The other option is introducing surface structure to break through the limitation of WCA. The superhydrophobic surfaces originate from lotus leaves and have a contact angle greater than 150° and a sliding angle lower than 10° [28]. The superhydrophobic surface has a micro-/nanoscale rough structure that can trap air firmly between the water droplets and substrate and minimize the water–solid contact area. Such a kind of water state is named the Cassie-Baxter state, and it enables the water repellency [28,29]. The trapped air cushion layer at the solid–liquid interface can also serve as a heat conduction barrier to the droplets, which can delay the ice formation [30,31]. Furthermore, thanks to the air cushion, the real contact area between the superhydrophobic surface and the ice will be very low, as the Cassie-Baxter state water freezes into ice. The presence of an air cushion can also serve as a microcrack initiator to promote the interfacial fracture between the ice and the surface [32]. Hence, the ice adhesion strength of Cassie-Baxter state ice can be dramatically decreased, as shown in Line ③ in Figure 1.

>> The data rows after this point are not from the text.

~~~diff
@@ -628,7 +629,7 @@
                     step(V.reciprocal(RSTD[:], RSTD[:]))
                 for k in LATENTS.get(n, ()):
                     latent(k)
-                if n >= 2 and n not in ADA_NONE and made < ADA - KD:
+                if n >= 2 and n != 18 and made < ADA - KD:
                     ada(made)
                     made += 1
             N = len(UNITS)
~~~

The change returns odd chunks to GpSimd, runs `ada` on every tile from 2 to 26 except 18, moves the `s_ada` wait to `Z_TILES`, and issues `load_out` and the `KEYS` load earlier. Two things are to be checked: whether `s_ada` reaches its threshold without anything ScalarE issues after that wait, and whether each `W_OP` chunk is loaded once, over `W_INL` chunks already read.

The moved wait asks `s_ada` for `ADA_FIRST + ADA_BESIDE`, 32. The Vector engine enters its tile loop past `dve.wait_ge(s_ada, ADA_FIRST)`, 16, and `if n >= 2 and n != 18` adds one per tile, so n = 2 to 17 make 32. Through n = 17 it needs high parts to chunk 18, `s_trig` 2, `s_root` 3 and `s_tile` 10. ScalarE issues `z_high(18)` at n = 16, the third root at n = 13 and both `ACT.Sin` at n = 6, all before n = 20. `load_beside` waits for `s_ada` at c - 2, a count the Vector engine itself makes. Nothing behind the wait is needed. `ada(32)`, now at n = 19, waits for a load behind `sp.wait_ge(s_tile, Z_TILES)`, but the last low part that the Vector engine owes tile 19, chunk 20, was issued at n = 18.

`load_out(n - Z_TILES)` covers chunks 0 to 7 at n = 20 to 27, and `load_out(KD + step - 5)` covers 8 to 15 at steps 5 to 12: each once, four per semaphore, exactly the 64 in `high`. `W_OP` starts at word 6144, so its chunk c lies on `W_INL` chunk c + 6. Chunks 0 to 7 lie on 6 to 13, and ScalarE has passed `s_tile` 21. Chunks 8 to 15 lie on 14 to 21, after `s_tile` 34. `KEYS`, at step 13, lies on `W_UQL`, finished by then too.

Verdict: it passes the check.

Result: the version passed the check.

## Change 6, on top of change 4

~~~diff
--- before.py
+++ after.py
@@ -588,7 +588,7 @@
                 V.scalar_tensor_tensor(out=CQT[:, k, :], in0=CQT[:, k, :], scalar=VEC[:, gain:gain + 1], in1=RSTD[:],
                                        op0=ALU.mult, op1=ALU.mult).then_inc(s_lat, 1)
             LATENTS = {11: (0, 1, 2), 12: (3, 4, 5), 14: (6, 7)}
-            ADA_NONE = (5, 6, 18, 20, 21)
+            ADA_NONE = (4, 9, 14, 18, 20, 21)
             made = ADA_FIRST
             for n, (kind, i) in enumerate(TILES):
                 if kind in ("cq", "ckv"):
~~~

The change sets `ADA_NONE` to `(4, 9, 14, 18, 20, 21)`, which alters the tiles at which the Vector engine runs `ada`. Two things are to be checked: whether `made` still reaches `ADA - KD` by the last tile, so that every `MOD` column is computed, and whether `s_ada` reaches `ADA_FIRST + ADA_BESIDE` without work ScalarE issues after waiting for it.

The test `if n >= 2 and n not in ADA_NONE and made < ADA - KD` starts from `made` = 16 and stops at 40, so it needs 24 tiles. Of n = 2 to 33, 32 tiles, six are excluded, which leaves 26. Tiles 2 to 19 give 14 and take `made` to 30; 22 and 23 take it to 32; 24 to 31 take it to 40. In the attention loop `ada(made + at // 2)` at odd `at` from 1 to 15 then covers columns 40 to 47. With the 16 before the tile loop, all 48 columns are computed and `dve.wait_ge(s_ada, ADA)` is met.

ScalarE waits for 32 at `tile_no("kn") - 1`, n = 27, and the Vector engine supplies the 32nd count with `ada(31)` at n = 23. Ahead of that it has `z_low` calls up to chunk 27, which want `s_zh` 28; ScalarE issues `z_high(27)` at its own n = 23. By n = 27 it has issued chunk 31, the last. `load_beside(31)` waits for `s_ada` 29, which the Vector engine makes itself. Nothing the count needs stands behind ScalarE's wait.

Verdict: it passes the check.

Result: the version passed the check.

Owing to the above properties, many scholars have studied anti-icing performance [33,34]. Pan et al. designed a new three-scale micro-/nanostructured superhydrophobic surface by combining ultrafine laser ablation and chemical oxidation [35], which demonstrated excellent anti-icing property. The surface is covered with densely grown nanograss and dispersed periodic microcone arrays. This surface exhibits excellent Cassie stability with a critical Laplacian pressure of up to 1450 Pa, which can prevent the penetration of water droplets into the microstructure and is essential for good anti-icing properties. The ice adhesion strength can be as low as 1.7 kPa. In addition, the ice adhesion strength can still remain below 10 kPa even after 10 cycles of the de-icing test, showing remarkable de-icing robustness. The dramatically decreased ice adhesion strength mainly results from the low real contact area and the presence of the microcrack initiator due to the surface structure [32]. However, microdroplets may form inside of the microstructure in high humidity environments, leading to the formation of Wenzel state water and the dysfunction of super hydrophobicity [36]. In addition, high speed supercooled microdroplets may also penetrate into the microstructure [37]. Once the microdroplets inside the structure form ice crystals, the surfaces will become more prone to freezing [38,39]. Furthermore, since the ice forms inside the structure (Wenzel state ice), mechanical interlocking will occur between the ice and superhydrophobic surfaces, thus sharply increasing the ice adhesion strength. The other issue is that the surface structure may be destroyed during de-icing or other mechanical loading, thus rendering the loss of super hydrophobicity and icephobicity. As shown in Figure 3b, Kulinich et al. have found that the ice-repellent properties become worse during icing/de-icing cycles [39]. Varanasi et al. also have reported that superhydrophobic surfaces can reduce ice adhesion to less than 100 kPa, but it expands to 200 kPa after icing/de-icing cycles [40].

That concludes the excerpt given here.